Dann erschaffe dir mal eine. Und dann bin ich tief gerührt von dem Bild des Helden, der hoch zu Ross das Kind auf seinen Schoss nimmt, ihm die Welt erklärt, ihm Struktur, Grenzen und Freiheit schenkt. Das vaterlose Kind sucht jemanden, der ihm Grenzen setzt, damit es innere Freiheit erfährt. Väter, die sich ihrer Verantwortung entziehen, sich wegjagen lassen oder wie auch immer die Familie verlassen, helfen mit, noch mehr Wunderkinder zu produzieren, noch mehr vereinsamtes Indigo zu fördern, noch mehr Fitness- und Jugendwahn zu unterstützen, noch mehr Superbegabung zu züchten. Von Natur aus zeigt die Vaterkraft, wo es langgeht, steckt Grenzen, Reviere ab und sorgt für das Leben und Überleben - ob uns das als Frauen passt oder nicht, es gibt biologische Gesetze. Wir können die Folgen ihrer Überschreitung und Missachtung pausenlos sehen, weil sich Kinder Ersatzhelden suchen, wenn der eigene Vater fehlt, wenn die männliche, ordnende, strukturierende Kraft fehlt.
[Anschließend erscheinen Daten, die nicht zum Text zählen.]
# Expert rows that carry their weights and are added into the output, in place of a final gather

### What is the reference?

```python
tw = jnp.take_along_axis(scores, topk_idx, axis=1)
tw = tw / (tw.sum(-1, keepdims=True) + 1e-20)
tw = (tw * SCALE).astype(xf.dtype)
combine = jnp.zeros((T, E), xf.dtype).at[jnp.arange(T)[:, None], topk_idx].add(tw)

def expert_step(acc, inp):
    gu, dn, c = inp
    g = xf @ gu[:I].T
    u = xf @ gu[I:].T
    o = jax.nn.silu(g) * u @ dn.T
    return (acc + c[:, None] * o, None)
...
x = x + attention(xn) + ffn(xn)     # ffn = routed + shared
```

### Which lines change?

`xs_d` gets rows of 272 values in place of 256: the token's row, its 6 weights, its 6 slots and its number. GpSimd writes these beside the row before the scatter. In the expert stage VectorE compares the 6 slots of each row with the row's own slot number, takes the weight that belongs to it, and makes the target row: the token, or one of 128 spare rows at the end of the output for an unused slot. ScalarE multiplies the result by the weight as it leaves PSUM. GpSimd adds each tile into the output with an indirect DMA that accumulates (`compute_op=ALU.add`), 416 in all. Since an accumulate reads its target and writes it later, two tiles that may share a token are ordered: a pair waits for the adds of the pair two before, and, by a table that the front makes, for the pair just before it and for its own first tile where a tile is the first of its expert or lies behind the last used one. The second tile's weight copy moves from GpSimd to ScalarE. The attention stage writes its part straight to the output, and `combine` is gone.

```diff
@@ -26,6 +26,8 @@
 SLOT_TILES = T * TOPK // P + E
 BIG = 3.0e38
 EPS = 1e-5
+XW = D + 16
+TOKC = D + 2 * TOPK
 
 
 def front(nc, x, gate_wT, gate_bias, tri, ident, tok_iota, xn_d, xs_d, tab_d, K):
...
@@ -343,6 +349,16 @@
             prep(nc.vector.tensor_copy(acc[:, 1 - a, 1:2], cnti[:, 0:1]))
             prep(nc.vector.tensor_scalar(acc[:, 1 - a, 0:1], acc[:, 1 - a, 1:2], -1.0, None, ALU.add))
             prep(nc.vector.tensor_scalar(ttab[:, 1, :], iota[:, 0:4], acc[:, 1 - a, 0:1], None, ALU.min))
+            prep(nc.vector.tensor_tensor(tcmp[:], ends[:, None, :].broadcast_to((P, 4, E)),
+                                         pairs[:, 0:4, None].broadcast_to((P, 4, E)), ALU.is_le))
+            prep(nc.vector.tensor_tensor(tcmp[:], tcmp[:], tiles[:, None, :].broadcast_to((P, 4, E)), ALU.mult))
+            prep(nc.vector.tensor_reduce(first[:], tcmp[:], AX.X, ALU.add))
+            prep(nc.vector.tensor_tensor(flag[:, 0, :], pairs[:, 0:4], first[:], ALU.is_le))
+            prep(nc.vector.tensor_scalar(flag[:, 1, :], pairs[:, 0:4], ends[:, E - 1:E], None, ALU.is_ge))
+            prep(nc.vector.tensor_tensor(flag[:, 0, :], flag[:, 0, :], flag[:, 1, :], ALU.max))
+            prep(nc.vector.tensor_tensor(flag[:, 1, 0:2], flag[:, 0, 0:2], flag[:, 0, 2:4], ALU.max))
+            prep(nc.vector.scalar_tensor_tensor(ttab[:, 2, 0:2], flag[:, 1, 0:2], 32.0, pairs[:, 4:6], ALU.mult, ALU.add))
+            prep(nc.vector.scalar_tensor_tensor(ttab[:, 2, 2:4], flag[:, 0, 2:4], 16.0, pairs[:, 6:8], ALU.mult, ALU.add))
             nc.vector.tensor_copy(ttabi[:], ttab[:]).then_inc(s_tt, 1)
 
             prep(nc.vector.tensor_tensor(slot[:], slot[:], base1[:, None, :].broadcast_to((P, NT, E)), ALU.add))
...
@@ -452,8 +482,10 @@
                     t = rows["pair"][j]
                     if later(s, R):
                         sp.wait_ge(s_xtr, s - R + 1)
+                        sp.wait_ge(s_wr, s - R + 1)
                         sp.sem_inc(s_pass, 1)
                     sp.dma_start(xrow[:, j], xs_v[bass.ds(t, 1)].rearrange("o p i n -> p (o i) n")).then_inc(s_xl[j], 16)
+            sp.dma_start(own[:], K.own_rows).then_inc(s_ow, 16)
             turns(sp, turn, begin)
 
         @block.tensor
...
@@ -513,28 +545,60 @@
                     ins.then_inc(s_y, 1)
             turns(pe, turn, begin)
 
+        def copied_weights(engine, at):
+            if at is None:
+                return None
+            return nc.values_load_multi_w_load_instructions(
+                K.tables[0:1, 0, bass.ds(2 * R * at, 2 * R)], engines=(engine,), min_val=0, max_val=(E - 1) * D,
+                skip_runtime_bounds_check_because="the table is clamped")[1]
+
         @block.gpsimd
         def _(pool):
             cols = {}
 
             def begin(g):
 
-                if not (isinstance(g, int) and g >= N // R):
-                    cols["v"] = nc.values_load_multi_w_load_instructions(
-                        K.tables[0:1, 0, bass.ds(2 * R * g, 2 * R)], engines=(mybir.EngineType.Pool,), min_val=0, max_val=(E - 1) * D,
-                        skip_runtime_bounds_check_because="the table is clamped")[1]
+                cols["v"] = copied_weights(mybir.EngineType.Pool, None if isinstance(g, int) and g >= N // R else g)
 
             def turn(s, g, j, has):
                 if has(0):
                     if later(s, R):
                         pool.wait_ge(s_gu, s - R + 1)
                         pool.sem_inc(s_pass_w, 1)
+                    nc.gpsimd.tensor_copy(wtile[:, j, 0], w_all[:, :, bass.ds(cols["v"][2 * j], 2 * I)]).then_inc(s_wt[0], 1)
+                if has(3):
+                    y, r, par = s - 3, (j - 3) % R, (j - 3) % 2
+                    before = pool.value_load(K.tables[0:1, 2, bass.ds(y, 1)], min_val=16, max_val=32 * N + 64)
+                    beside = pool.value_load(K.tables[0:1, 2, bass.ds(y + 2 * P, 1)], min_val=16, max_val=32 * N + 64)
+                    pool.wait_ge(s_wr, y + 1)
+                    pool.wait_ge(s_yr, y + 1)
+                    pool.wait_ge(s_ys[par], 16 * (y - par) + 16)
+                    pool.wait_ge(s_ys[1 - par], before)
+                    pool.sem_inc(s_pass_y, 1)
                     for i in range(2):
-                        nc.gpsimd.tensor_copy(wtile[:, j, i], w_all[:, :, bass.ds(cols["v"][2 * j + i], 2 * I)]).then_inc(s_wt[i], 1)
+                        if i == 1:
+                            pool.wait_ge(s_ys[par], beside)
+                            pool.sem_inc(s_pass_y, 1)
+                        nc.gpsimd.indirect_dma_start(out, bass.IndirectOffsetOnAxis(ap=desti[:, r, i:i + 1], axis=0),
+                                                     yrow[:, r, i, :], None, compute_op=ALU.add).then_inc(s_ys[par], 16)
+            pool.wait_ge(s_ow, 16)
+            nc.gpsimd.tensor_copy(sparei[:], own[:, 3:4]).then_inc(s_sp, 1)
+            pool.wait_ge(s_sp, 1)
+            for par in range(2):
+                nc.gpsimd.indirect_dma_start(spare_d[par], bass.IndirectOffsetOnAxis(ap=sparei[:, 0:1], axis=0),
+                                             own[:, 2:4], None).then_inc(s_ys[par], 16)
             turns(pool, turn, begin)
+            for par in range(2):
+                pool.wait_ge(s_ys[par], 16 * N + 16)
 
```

Ehe wir also mit grossem, psychologisch aufgeblähtem Getöse wunderliche Indigokinder propagieren, schauen wir doch mal auf die Lösungsmöglichkeiten, auch im modernen Leben die männliche und weibliche Kraft zugunsten der Kinder aufleben zu lassen. Wenn uns das in unserer Zeit gelingt, könnte das zum achten Weltwunder avancieren, was ein Grund zum Feiern, Tanzen, Singen, Lachen und Jubeln wäre.